[Working data — start]

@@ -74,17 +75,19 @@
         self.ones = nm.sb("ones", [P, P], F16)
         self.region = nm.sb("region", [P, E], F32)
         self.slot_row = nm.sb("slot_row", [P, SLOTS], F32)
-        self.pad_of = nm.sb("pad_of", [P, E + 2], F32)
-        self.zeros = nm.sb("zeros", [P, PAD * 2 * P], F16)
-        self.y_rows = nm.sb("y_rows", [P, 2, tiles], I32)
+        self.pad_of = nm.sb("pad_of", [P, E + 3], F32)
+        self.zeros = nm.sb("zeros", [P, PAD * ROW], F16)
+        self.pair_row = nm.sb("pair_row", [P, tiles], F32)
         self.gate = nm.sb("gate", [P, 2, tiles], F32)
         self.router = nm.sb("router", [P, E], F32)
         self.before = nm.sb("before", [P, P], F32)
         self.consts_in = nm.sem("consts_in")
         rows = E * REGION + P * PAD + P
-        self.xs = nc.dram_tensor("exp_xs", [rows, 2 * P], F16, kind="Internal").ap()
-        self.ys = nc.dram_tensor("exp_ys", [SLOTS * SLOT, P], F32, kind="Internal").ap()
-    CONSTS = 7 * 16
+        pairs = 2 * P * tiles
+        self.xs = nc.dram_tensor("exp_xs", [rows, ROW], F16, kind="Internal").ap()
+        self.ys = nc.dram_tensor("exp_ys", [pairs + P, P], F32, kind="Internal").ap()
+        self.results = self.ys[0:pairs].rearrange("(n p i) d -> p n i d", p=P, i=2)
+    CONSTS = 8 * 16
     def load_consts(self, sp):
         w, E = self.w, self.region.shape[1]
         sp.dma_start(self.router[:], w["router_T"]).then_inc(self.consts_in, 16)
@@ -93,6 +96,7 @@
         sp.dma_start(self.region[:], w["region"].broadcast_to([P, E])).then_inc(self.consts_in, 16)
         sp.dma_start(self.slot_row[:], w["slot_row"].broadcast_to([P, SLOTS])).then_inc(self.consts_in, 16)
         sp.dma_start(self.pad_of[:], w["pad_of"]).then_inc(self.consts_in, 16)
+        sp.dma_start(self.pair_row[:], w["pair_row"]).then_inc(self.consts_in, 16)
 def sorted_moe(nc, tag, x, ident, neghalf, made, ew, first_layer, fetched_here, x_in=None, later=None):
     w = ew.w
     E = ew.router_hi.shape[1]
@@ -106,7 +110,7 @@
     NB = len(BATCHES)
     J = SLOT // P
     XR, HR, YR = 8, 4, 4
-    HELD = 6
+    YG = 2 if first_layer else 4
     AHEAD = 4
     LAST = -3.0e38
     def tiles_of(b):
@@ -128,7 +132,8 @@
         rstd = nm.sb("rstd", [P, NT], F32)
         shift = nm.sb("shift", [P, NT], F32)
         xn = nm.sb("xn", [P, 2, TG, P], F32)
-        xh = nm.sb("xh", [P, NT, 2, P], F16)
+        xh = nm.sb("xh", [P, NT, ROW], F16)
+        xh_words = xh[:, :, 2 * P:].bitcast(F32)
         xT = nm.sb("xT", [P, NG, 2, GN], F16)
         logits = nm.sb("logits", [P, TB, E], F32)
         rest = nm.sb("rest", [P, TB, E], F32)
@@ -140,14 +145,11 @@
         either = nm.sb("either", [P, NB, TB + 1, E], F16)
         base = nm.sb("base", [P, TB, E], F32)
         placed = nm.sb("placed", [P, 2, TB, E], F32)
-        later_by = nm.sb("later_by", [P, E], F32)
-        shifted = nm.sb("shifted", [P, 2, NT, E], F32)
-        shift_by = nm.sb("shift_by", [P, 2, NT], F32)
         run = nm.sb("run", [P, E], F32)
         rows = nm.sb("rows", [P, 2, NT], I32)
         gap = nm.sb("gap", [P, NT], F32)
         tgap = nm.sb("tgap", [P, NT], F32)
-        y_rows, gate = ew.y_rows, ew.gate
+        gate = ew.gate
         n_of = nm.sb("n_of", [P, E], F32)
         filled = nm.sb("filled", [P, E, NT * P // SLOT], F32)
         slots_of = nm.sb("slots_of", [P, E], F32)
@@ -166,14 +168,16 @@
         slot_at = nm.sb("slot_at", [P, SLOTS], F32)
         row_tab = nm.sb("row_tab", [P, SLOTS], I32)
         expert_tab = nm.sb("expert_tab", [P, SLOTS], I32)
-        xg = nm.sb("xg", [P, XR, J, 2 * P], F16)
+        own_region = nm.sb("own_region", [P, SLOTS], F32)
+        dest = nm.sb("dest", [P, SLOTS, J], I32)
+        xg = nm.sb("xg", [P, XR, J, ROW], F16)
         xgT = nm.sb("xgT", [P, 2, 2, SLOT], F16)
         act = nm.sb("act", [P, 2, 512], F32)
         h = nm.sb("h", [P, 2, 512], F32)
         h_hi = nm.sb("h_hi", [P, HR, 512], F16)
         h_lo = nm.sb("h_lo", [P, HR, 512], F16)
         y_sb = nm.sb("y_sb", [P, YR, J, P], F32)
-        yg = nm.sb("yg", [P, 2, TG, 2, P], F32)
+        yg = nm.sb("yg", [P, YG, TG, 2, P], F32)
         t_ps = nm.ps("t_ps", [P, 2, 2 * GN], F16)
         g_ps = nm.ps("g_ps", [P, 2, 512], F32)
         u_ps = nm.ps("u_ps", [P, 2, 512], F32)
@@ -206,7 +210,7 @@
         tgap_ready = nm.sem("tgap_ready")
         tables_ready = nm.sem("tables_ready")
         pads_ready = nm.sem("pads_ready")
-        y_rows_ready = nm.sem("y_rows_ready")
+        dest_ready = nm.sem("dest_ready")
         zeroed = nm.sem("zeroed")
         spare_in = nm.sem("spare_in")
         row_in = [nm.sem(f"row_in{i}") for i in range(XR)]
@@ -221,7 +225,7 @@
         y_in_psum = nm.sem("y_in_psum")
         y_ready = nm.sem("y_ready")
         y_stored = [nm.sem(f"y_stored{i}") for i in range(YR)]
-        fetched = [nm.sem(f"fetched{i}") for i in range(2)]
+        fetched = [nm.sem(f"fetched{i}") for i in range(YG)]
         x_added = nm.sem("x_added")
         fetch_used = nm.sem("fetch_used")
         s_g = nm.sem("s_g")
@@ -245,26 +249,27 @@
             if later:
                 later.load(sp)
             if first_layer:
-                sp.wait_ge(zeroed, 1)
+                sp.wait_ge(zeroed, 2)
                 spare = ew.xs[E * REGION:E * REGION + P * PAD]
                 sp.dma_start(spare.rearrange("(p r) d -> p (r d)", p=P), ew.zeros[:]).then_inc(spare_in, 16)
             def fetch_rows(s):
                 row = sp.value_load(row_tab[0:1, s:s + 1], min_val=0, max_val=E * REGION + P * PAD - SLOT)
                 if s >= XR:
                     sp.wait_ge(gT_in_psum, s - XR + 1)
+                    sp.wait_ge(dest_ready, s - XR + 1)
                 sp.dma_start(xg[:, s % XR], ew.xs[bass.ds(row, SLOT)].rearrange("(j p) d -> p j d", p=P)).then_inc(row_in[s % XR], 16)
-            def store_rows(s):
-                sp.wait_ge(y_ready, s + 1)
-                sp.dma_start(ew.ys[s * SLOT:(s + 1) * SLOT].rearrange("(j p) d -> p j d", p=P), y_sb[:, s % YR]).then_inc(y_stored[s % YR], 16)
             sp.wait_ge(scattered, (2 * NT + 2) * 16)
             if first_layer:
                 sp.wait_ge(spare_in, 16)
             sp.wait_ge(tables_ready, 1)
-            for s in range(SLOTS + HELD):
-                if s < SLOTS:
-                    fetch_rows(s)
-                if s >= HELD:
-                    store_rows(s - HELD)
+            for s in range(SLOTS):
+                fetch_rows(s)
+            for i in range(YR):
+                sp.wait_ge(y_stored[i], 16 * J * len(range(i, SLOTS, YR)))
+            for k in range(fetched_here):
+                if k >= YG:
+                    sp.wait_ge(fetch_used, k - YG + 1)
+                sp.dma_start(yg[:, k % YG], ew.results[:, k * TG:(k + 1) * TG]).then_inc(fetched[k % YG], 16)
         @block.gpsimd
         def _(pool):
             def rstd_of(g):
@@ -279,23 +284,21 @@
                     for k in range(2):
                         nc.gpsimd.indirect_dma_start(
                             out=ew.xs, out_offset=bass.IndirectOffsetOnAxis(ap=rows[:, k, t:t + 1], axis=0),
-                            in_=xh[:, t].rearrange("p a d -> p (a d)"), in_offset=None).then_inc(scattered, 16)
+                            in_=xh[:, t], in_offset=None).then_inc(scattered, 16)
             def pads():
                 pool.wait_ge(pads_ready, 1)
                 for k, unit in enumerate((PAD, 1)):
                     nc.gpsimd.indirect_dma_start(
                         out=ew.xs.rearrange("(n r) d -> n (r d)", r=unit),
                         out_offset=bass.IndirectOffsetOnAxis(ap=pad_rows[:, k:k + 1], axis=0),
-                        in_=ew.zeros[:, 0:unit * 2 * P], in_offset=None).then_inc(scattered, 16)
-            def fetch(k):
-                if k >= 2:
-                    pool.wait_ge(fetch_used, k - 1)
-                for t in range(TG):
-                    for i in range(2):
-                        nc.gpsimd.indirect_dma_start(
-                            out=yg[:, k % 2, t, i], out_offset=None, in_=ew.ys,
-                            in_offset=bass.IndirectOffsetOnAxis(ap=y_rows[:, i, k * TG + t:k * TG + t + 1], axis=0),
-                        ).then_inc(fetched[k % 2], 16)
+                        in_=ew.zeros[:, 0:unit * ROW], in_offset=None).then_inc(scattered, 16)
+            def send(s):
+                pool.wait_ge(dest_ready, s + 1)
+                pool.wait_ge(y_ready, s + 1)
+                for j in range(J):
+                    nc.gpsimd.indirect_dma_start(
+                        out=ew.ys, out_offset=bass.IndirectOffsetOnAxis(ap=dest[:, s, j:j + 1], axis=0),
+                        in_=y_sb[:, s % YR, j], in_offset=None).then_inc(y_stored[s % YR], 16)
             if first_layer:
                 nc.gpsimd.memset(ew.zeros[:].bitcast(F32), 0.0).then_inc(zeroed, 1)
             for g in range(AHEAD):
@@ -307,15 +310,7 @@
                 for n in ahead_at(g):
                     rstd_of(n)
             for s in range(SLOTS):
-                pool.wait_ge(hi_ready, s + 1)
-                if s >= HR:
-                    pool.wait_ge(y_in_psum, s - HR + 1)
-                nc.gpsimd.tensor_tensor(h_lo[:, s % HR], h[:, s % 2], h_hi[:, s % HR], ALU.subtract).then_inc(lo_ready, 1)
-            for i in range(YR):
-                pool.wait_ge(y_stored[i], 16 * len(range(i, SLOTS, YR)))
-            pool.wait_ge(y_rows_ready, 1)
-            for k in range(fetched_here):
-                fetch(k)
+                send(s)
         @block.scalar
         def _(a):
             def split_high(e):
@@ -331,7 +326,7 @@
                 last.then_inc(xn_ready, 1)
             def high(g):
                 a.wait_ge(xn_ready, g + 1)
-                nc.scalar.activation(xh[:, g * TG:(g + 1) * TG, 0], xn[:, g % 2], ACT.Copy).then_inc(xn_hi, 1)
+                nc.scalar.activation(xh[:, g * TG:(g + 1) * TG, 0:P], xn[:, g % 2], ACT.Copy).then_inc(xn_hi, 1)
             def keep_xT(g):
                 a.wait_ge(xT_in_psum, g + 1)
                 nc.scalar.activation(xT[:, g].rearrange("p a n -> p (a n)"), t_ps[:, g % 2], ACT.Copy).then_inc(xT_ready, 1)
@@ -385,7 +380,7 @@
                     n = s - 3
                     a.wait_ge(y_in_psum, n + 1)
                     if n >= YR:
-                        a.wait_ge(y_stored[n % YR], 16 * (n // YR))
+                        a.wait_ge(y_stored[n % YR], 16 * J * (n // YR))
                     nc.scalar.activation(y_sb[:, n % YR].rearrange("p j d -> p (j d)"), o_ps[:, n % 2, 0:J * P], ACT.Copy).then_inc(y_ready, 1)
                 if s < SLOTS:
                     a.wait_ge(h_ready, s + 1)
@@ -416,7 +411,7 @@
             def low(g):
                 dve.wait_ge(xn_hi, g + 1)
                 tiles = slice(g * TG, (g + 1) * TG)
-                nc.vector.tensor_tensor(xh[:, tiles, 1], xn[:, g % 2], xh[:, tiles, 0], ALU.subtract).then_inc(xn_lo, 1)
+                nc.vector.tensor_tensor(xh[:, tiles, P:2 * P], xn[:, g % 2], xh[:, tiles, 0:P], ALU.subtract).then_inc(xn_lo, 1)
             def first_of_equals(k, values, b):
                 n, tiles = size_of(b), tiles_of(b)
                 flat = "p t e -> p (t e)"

[Working data — finish]

Going through the listing above, tally the lines that contain the word "Copy" and state the total alone.

_Response_:
4